## WHAT THE TASK REQUIRES
Report each line of the data that contains the string "scale".

## PROVIDED DATA
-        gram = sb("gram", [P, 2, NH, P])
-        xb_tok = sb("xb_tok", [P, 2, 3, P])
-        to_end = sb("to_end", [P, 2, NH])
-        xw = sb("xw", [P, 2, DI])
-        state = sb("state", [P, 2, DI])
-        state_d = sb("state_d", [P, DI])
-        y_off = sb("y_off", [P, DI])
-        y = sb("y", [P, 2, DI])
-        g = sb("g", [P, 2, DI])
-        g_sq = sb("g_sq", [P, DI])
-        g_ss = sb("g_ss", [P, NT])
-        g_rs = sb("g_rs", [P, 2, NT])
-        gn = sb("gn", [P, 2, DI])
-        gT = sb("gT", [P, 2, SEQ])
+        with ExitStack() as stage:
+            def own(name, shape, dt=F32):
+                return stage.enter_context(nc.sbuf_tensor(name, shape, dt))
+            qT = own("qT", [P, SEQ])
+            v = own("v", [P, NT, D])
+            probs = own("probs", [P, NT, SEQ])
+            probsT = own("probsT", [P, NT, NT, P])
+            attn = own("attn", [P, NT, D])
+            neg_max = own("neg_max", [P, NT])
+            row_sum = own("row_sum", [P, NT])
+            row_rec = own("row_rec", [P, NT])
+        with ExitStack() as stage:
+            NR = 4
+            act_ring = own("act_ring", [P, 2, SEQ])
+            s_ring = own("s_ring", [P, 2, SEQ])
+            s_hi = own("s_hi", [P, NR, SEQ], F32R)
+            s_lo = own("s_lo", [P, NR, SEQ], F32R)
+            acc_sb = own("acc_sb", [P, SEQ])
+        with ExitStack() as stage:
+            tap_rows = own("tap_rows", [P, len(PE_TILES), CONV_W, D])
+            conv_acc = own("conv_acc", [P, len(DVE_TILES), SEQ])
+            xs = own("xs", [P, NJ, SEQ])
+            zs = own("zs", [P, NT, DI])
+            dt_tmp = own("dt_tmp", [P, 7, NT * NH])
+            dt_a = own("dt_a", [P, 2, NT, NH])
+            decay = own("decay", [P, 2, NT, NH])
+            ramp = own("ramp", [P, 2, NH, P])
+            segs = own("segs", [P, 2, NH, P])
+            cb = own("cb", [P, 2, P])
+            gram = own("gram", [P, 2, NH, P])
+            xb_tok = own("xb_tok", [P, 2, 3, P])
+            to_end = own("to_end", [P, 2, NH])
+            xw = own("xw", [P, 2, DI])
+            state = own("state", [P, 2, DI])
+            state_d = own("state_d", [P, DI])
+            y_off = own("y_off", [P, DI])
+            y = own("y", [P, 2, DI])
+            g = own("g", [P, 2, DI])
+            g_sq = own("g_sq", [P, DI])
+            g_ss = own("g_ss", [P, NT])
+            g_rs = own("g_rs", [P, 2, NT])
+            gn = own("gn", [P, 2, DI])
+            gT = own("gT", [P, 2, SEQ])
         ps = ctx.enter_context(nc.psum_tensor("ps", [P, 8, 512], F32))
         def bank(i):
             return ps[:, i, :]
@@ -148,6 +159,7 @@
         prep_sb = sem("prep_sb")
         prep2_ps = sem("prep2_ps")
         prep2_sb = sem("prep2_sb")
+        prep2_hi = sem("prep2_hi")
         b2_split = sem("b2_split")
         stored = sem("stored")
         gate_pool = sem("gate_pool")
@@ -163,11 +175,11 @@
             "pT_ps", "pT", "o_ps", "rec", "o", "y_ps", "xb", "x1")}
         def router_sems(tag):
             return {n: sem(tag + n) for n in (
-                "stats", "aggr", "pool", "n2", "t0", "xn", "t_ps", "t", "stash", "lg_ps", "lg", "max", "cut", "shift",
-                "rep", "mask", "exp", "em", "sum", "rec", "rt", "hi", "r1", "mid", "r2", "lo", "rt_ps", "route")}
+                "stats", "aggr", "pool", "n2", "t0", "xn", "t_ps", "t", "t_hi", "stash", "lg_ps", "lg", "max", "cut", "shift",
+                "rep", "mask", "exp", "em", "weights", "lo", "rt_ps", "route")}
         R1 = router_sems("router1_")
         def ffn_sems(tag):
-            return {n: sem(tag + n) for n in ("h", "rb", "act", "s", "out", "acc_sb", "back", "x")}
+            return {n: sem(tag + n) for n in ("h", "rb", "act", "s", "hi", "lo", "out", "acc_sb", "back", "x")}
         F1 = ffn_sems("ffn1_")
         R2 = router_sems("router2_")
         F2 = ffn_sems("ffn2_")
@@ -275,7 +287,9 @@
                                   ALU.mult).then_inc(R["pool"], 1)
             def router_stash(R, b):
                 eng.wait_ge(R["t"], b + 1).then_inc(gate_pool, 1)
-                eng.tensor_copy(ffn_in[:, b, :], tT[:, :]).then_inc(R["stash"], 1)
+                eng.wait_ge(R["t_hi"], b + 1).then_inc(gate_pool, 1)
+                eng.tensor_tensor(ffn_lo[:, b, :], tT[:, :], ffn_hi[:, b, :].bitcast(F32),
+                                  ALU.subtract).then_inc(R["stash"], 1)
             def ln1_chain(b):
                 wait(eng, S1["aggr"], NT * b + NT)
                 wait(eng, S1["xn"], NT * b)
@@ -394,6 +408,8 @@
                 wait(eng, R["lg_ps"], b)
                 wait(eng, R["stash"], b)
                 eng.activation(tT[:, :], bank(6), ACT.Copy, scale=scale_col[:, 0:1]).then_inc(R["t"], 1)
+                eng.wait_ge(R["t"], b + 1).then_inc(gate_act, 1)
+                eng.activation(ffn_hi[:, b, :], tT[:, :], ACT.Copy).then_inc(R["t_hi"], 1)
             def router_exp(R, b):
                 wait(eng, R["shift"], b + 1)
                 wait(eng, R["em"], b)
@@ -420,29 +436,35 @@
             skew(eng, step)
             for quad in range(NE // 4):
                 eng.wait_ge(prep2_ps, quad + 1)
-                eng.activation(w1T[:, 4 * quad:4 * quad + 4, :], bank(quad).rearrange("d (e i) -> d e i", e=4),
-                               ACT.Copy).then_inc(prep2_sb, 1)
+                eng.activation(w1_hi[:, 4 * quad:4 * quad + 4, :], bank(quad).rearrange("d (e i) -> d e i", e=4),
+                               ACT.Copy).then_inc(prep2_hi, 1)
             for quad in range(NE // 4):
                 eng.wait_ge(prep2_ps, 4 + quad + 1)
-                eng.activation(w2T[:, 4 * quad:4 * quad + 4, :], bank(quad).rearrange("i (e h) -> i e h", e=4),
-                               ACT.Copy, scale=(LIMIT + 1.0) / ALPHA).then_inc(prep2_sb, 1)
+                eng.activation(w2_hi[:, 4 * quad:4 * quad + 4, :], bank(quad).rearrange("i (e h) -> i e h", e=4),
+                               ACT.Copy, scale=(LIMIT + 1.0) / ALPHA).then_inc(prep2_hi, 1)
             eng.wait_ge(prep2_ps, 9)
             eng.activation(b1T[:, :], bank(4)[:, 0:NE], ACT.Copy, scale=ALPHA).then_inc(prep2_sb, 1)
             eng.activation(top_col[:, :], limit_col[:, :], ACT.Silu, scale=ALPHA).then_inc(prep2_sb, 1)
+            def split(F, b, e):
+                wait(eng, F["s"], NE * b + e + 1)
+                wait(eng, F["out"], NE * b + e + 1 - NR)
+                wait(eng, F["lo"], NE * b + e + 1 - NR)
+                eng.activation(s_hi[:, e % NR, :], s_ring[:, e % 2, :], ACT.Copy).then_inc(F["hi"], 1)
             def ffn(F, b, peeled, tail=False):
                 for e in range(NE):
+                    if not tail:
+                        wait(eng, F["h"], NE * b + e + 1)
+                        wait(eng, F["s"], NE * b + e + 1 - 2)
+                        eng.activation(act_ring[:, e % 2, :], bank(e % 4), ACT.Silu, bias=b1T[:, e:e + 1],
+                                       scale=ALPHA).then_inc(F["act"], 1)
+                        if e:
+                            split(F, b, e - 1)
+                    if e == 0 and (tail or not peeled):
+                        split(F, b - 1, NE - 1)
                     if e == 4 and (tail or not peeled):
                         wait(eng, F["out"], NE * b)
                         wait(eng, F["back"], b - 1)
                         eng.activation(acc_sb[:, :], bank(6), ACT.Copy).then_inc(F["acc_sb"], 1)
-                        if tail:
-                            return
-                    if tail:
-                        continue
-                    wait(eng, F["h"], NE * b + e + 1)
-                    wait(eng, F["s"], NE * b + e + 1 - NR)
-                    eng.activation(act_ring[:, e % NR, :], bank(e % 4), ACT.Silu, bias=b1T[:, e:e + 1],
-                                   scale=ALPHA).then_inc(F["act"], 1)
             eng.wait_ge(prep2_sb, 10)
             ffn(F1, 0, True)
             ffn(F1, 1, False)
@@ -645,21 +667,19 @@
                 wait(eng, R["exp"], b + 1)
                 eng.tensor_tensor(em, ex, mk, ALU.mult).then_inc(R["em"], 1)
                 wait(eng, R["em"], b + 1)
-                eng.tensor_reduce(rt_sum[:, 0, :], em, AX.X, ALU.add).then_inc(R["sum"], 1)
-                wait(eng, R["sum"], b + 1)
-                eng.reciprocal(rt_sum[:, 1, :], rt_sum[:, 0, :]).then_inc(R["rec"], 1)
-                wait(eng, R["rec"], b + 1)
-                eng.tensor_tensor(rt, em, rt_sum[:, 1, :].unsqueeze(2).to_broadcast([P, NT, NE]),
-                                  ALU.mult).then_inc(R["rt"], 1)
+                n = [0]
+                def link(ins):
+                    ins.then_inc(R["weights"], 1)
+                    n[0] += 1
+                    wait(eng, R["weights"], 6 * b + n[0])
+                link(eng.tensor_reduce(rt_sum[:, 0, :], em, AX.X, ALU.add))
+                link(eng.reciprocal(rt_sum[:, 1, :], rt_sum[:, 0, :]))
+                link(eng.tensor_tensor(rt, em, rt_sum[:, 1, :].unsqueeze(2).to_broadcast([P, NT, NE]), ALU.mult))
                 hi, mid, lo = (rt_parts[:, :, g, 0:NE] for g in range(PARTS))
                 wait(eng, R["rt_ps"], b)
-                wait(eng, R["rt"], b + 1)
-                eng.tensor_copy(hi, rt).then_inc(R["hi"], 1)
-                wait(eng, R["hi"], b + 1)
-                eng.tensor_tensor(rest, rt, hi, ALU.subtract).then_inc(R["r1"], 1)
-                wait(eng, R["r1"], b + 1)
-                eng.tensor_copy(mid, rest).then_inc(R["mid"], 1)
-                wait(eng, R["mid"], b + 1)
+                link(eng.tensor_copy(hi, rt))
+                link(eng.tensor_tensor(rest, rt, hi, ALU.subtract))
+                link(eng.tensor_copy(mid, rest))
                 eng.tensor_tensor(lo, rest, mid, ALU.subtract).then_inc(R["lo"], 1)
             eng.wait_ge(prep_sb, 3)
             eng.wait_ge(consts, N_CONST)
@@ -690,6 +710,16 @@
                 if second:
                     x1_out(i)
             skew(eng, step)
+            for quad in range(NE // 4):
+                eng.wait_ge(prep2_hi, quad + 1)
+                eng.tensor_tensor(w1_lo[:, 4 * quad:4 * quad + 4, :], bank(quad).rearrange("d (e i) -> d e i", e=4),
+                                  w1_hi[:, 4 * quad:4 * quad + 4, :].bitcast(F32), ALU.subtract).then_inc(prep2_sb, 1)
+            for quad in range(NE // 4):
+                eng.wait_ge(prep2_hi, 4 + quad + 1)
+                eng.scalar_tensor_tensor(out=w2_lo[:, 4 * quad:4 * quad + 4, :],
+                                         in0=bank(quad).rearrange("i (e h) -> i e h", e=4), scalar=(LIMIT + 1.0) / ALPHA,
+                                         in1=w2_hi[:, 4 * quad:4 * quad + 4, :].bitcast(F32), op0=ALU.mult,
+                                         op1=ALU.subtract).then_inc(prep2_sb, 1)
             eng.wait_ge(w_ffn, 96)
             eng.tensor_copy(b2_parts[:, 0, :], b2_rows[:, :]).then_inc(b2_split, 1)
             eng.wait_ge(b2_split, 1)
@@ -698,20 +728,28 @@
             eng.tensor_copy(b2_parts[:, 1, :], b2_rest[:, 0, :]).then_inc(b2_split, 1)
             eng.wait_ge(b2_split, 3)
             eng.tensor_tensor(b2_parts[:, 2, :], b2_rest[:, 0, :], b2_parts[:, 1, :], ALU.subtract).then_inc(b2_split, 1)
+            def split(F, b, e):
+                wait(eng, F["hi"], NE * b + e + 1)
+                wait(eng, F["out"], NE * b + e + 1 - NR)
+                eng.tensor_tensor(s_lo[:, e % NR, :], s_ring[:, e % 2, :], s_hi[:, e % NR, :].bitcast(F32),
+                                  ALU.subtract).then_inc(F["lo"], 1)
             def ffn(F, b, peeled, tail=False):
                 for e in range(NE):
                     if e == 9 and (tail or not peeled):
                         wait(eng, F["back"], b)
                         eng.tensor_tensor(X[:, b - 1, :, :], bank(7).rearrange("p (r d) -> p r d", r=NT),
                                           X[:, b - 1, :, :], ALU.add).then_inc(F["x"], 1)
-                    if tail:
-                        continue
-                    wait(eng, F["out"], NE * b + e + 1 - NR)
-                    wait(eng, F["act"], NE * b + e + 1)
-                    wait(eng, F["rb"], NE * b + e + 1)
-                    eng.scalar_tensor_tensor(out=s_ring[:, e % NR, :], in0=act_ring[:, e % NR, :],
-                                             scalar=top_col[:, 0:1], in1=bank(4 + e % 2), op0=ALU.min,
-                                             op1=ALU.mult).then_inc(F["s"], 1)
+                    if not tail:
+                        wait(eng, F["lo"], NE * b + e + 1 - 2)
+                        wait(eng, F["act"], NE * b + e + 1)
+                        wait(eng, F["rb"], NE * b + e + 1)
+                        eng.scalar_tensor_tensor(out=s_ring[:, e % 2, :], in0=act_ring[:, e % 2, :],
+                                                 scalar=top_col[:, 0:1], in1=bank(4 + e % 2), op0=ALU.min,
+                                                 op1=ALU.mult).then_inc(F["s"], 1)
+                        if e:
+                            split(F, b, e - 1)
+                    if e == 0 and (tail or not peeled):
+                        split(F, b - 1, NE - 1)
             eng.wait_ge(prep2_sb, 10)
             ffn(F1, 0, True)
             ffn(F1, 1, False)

## THE COMPLETED TASK
                 eng.activation(tT[:, :], bank(6), ACT.Copy, scale=scale_col[:, 0:1]).then_inc(R["t"], 1)
-                               ACT.Copy, scale=(LIMIT + 1.0) / ALPHA).then_inc(prep2_sb, 1)
+                               ACT.Copy, scale=(LIMIT + 1.0) / ALPHA).then_inc(prep2_hi, 1)
             eng.activation(b1T[:, :], bank(4)[:, 0:NE], ACT.Copy, scale=ALPHA).then_inc(prep2_sb, 1)
             eng.activation(top_col[:, :], limit_col[:, :], ACT.Silu, scale=ALPHA).then_inc(prep2_sb, 1)
+                                       scale=ALPHA).then_inc(F["act"], 1)
-                                   scale=ALPHA).then_inc(F["act"], 1)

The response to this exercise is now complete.